Saturday, January 03, 2015

Country Drives And Cowboy Dreams


There are some things that the city can never show you. I've had a penchant for old, heartland country music since my dad took my brother and I to see Grandpa Jones play at the Grand Ole Opry in Nashville when I was 13 (sidenote: it was also on this 19 hour drive that I had to urinate really badly, but my dad, in his desire to drive like the wind, did not want to stop the car and forced my brother to use an empty MacDonalds cup to catch my fluid trappings) - Since that trip, I've always had a bit of a fascination with the classic cowboy character.

My grandparents on my mom's side lived in Colorado for many years, and visiting them was the ideal of the highly fabled, open cowboy plains. Rugged. Dusty. Craggy. Mountainous. Sprawling sunsets. A lone howling coyote, somewhere deep in the backdrop of night, singing a lonely tune.

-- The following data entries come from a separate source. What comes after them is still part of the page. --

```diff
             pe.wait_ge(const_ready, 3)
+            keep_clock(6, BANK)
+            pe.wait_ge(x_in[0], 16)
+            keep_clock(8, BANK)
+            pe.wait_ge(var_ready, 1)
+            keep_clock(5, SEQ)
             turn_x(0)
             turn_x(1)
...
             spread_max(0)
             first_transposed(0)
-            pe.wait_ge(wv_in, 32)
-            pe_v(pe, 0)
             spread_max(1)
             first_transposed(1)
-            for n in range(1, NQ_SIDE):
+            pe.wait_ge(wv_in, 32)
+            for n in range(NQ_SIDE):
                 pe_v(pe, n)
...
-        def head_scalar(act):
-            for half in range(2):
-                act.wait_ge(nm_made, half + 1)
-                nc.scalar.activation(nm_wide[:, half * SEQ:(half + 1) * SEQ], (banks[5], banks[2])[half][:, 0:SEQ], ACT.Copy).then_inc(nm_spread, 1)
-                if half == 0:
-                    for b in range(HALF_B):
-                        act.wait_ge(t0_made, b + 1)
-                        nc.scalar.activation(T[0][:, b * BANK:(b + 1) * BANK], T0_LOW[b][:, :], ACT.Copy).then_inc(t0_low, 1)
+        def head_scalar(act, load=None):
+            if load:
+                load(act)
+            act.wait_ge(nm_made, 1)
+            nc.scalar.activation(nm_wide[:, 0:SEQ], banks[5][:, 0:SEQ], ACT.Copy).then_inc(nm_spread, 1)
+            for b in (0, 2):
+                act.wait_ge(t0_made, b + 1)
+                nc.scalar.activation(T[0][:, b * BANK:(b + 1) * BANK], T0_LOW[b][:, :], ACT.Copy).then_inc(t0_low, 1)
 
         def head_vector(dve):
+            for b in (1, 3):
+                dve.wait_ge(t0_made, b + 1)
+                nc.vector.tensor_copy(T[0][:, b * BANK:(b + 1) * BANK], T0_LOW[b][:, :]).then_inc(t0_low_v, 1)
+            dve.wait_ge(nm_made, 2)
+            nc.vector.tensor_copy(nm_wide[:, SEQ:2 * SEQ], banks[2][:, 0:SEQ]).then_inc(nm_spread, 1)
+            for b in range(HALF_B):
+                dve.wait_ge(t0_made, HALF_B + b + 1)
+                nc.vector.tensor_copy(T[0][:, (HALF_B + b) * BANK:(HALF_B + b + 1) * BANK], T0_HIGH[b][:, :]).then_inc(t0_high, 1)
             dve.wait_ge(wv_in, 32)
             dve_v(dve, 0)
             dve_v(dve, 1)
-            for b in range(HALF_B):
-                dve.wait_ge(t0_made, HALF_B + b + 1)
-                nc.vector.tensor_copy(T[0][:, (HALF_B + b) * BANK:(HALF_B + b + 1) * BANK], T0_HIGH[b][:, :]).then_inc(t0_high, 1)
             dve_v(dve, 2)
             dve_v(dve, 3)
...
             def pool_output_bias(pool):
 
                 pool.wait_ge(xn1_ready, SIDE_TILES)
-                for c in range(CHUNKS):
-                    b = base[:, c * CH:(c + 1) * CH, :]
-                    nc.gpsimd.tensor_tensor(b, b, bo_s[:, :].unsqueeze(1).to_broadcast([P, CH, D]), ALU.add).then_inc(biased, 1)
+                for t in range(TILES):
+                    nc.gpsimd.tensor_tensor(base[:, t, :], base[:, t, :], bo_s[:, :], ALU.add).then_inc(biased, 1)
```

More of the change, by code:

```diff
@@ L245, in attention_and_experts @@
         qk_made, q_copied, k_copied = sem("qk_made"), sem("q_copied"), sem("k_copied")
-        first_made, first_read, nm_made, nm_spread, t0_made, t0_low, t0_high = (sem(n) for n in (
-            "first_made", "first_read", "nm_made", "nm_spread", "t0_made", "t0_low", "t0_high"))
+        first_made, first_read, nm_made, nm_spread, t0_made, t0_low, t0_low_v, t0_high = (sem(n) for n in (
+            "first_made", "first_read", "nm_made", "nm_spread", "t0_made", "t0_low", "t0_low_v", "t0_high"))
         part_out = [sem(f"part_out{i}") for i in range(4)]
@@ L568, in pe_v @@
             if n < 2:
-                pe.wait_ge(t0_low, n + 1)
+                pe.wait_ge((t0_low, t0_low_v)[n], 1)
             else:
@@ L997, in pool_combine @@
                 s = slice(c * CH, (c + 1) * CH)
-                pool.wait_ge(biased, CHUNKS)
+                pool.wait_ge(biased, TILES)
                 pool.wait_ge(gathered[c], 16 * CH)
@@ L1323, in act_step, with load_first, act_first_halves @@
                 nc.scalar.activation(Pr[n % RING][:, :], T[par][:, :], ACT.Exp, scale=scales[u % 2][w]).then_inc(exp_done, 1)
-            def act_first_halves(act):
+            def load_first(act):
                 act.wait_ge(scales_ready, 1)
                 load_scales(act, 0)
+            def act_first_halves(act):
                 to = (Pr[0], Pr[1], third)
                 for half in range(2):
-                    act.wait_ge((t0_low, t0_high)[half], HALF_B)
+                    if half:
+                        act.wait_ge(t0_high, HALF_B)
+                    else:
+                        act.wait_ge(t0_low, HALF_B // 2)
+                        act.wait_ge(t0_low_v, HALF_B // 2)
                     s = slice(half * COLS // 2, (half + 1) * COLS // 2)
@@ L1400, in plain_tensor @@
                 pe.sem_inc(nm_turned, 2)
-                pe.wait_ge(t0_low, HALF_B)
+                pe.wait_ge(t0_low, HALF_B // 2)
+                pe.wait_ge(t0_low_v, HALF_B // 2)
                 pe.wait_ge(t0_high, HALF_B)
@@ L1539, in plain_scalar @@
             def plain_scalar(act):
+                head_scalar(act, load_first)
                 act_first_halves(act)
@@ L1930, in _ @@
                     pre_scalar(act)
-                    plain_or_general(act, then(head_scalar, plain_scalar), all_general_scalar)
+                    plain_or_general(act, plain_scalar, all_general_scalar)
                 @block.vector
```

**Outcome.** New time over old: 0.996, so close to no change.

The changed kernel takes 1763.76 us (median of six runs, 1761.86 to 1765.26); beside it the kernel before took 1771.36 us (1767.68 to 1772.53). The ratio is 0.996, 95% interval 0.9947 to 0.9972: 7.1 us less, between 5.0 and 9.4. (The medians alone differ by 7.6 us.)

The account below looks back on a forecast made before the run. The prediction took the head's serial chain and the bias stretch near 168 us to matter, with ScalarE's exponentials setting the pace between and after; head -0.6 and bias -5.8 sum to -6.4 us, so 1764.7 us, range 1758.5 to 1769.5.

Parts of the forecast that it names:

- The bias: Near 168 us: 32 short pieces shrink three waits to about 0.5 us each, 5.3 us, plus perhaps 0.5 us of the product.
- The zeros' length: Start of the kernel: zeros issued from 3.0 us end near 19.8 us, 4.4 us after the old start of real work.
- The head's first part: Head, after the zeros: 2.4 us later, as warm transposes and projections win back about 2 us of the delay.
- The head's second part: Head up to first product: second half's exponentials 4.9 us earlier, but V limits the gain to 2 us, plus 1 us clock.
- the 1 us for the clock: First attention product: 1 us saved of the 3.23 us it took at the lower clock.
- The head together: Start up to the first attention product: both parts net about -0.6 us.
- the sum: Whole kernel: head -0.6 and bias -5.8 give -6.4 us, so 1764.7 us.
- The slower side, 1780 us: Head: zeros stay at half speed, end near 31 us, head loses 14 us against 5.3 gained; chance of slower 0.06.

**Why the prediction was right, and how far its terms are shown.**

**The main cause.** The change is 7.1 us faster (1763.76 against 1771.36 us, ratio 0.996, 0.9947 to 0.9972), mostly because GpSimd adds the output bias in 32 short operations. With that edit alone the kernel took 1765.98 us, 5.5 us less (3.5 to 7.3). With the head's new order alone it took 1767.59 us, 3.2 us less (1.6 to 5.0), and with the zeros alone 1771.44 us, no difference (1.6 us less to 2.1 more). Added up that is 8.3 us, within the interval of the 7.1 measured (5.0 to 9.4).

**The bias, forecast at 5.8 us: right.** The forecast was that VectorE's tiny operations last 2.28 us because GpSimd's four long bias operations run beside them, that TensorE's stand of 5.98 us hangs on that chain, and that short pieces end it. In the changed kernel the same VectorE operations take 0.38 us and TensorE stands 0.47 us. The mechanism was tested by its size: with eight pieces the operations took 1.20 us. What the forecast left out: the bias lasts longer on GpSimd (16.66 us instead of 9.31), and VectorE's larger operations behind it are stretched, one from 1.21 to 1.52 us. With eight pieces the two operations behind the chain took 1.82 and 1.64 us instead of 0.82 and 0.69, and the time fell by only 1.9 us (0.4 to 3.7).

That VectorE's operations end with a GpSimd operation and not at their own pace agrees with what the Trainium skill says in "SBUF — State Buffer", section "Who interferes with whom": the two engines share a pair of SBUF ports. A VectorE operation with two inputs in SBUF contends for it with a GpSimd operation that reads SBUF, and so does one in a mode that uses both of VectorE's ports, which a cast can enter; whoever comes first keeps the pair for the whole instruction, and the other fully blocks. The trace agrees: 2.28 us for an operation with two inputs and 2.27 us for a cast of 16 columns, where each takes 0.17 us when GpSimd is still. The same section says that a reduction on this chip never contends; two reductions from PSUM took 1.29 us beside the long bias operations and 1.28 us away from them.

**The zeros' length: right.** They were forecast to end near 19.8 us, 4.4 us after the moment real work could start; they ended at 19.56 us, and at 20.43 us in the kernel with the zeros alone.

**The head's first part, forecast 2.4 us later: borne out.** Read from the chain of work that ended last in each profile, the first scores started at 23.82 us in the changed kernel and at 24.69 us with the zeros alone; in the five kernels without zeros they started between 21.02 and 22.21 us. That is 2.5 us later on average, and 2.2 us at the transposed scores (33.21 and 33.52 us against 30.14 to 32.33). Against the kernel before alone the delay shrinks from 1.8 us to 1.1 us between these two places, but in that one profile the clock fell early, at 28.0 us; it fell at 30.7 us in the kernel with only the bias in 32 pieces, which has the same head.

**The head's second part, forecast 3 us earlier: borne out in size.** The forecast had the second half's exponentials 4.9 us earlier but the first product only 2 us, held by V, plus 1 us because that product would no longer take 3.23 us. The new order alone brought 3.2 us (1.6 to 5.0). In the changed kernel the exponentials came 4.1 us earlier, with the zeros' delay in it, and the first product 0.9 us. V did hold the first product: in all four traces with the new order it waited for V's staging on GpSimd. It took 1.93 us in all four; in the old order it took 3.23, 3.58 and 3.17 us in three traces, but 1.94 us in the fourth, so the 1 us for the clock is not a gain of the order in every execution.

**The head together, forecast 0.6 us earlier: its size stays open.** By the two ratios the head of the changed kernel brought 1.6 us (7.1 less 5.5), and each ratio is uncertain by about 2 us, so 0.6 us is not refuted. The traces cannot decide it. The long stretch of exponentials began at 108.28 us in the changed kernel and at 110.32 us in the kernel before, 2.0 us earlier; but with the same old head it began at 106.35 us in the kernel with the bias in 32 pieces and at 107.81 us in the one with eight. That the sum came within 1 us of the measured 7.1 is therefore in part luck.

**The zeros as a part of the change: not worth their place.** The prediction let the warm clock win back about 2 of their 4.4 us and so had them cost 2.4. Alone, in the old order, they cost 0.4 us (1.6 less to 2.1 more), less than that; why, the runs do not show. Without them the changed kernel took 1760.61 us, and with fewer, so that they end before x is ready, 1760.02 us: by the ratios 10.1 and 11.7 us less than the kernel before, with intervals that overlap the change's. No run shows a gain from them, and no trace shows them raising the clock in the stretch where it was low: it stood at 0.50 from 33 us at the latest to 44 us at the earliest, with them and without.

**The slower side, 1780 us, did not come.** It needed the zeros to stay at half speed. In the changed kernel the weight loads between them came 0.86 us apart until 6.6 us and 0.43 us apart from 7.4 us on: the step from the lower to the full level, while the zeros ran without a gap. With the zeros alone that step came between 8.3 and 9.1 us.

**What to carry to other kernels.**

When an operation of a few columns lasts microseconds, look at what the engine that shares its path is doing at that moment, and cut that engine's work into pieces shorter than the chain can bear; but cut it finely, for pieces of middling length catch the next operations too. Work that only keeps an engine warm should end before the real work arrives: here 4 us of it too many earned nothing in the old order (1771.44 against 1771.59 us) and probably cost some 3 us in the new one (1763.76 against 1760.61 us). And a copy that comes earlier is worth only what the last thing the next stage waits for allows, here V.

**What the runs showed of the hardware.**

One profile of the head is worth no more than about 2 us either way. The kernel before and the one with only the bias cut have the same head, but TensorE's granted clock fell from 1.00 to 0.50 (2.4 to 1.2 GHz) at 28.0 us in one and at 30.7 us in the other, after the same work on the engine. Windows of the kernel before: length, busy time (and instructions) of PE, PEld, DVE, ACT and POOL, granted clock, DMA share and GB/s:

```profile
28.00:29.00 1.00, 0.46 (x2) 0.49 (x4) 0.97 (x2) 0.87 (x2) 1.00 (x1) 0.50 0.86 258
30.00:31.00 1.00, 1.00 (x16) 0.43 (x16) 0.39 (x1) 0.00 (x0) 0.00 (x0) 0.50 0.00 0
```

But as much as I love the road, a cowboy, no matter how far and hard he rides, always needs a place to hang his hat.

I don't have much Colorado in me anymore, but there is a quiet latitude that creeps into your being when you put on your favourite track, add a little extra gas into your tank and venture out into the night-coated quiet, beautiful, rural regions of the enchanted Eastern Ontario flatlands. Farm fields turn into a burnt gold at dusk, and the busyness of day is draped in a blanket of stars and blue-blackness.

Over my twenties and early thirties, I've strewn my living quarters all across different regions of Ontario and Canada. Saint Catharines. Sudbury. Guelph. Kingston. Cobourg. Barry's Bay. Toronto. But I was never really happy in any of those places, and I always knew at one point I would return to the Cap City region.

There is something simple and majestic about the mild, magical peace of the Ottawa valley that speaks to me. I love having a nearly million-person city at my fingertips, but having gemstone countrysides just a 15 to 20 minute amble away. I love having time to think between drives, and fewer cars on the roads. Although I am truly someone who never really feels at home, and who is always looking for that just-beyond-the-horizon greener grass, this is as close as home has ever felt.